Cela représenterait donc 10 mandats de plus que les trois initialement déclarés le 15 novembre dernier à la HATVP. Des salaires auraient par ailleurs été revus à la hausse dans la nouvelle déclaration que Le Monde affirme avoir pu consulter.

Soupçonné de conflit d'intérêts pour des manquements dans sa déclaration initiale, celui qui porte le projet de réforme des retraites se défend, en évoquant sa déclaration de patrimoine qu'il dit avoir scrupuleusement remplie. «J’avoue ne pas avoir porté la même attention à ma déclaration d’intérêts, sans doute parce que j’avais le sentiment de ne pas avoir de conflits d’intérêts et parce que j’étais obnubilé par ma déclaration de patrimoine», assure-t-il ce 14 décembre au Monde, plaidant «une erreur» qu'il estime désormais «réparée».

Tandis que le projet controversé de réforme des retraites a généré l'un des mouvements de grève les plus importants de ces dernières années en France, Jean-Paul Delevoye explique vouloir «continuer à défendre et soutenir ce projet [de réforme] dans le souci du dialogue social et dans une démarche d'apaisement de notre société».

Jean-Paul Delevoye : une «bonne foi» totale ?

Ce qui a rapidement été rebaptisé le «DelevoyeGate» sur les réseaux sociaux avait débuté le 8 décembre dernier, lorsque Le Parisien révélait que Jean-Paul Delevoye avait omis, dans sa déclaration d'intérêts, de signaler son mandat bénévole au sein d'une structure de formation des professions de l'assurance (Ifpass), dont il était l’administrateur depuis 2016. Selon une source proche du dossier citée par Le Parisien, Jean-Paul Delevoye, chargé de la réforme des retraites depuis 2017, était de ce fait «étroitement lié au monde de l’assurance». Aussi, son mandat au sein de l’Ifpass pouvait constituer, selon la source interrogée par le quotidien, un conflit d’intérêts majeur vis-à-vis de la réforme des retraites en projet, «notamment parce que l’ensemble du secteur est intéressé par la réforme».

Le 10 décembre, après de nouvelles révélations, il avait dû démissionner de son poste de président d’honneur du think tank Parallaxe.

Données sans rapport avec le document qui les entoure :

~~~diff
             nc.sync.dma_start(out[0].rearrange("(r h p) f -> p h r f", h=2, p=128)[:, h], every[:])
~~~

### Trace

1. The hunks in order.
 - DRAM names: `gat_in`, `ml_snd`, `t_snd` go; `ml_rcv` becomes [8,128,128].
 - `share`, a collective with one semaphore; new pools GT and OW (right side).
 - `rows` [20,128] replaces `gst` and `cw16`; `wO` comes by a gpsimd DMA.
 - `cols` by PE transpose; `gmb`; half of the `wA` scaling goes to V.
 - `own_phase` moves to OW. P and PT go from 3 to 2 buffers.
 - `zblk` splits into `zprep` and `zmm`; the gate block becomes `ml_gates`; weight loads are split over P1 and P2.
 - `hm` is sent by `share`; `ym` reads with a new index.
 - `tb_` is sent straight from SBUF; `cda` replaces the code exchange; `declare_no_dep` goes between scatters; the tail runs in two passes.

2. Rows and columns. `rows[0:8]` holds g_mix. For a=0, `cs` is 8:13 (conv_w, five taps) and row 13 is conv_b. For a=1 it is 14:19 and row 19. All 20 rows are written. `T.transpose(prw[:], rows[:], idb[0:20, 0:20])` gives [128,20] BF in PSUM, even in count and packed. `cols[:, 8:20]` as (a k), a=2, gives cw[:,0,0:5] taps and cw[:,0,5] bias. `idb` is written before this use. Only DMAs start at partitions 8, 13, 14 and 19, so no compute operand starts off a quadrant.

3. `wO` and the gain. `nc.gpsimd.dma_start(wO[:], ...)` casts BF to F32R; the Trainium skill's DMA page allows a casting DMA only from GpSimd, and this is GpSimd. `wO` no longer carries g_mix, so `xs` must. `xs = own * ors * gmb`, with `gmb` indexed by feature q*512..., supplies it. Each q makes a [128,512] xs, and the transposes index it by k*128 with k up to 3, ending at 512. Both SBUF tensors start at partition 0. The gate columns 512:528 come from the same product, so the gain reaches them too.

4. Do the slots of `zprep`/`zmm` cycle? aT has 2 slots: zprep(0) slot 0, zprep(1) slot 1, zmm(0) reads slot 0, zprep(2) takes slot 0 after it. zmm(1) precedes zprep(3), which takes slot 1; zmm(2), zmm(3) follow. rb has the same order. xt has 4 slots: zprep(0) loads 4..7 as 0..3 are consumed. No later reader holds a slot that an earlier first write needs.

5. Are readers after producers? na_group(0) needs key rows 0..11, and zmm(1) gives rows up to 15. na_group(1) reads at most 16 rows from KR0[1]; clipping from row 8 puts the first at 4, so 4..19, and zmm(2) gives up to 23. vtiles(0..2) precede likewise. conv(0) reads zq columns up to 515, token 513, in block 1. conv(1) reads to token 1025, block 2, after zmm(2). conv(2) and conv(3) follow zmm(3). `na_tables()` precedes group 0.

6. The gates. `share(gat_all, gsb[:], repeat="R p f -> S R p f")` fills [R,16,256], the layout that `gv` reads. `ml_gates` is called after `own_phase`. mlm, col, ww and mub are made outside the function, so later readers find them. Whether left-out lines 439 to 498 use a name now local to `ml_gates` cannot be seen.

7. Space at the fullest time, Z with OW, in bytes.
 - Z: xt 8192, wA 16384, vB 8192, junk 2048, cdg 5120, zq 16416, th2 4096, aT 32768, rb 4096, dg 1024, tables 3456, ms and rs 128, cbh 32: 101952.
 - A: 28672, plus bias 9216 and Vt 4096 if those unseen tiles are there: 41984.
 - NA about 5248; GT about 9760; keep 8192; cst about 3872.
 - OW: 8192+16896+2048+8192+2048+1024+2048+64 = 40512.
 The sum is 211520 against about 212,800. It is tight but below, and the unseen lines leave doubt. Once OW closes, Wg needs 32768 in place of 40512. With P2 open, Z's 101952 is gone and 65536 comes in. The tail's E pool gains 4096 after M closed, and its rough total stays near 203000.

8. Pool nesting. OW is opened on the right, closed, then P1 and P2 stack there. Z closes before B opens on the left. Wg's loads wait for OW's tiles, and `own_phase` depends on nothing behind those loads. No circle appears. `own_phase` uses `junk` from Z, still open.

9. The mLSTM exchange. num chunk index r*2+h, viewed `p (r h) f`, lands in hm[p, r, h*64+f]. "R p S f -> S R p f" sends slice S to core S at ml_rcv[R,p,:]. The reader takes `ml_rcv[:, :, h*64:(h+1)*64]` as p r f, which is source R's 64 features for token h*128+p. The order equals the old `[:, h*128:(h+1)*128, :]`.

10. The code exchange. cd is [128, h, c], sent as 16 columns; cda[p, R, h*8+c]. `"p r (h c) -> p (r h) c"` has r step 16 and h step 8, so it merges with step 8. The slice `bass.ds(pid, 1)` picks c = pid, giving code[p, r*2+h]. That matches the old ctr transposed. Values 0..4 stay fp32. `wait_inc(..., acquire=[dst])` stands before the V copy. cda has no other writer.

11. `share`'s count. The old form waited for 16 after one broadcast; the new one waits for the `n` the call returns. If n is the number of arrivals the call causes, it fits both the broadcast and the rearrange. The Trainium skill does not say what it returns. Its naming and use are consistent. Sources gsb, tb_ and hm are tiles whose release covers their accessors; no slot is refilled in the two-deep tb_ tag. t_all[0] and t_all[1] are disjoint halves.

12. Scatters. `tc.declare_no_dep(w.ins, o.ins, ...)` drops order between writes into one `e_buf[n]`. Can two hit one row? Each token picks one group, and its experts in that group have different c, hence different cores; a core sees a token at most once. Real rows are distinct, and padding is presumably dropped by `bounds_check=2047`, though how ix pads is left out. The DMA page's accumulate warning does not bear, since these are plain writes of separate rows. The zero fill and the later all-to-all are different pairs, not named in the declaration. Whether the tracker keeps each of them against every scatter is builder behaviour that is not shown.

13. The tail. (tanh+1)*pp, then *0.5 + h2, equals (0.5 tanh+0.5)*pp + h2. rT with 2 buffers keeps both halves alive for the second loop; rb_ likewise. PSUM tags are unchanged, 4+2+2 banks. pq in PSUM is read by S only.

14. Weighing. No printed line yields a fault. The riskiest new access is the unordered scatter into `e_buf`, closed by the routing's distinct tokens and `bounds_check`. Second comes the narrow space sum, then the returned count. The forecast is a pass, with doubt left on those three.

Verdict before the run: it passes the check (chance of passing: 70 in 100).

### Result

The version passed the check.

L’ancien ministre de Jacques Chirac avait perçu, depuis deux ans, plus de 5 300 euros par mois pour un poste de président d’honneur dudit think tank, en plus de son salaire de fonctionnaire en tant que haut-commissaire aux retraites. Selon CheckNews, Jean-Paul Delevoye se serait engagé à rembourser cette ardoise dépassant la centaine de milliers d'euros.

Le 13 décembre, le magazine Capital relevait que Jean-Paul Delevoye siégeait par ailleurs depuis 2016 au conseil d’administration de la Fondation SNCF, chargée d’orchestrer les actions de mécénat du groupe, qui se place par ailleurs au cœur de la réforme des retraites.

Le 14 décembre, Le Monde ajoutait à cette liste d'«irrégularités» un mandat de président de l’Observatoire régional de la commande publique des Hauts-de-France. Selon le quotidien, cette structure est reliée au préfet de région et doit «améliorer et contrôler la transparence des marchés publics». «Un poste où il est question de commandes et de marchés publics», d'après Le Monde. Le deuxième poste serait un mandat au conseil d’orientation de l’Institut de recherche et débat sur la gouvernance (IRG), un think thank philanthropique qui «finance par l'octroi de dons ou de prêts des recherches et des actions qui concourent au progrès de l'homme par les sciences et le développement social».

Dans des propos publiés par Le Parisien le 14 décembre, avant les deux dernières salves de révélations du , le Premier ministre Edouard Philippe avait apporté un soutien marqué au Haut commissaire : «Je pense que la bonne foi de Jean-Paul Delevoye est totale. Il s'en est expliqué. Quand il a eu la certitude que quelque chose dans sa déclaration n'allait pas, il a à la fois démissionné des mandats pour lesquels il n'était pas rémunéré, et s'est engagé à rembourser immédiatement les sommes en question.»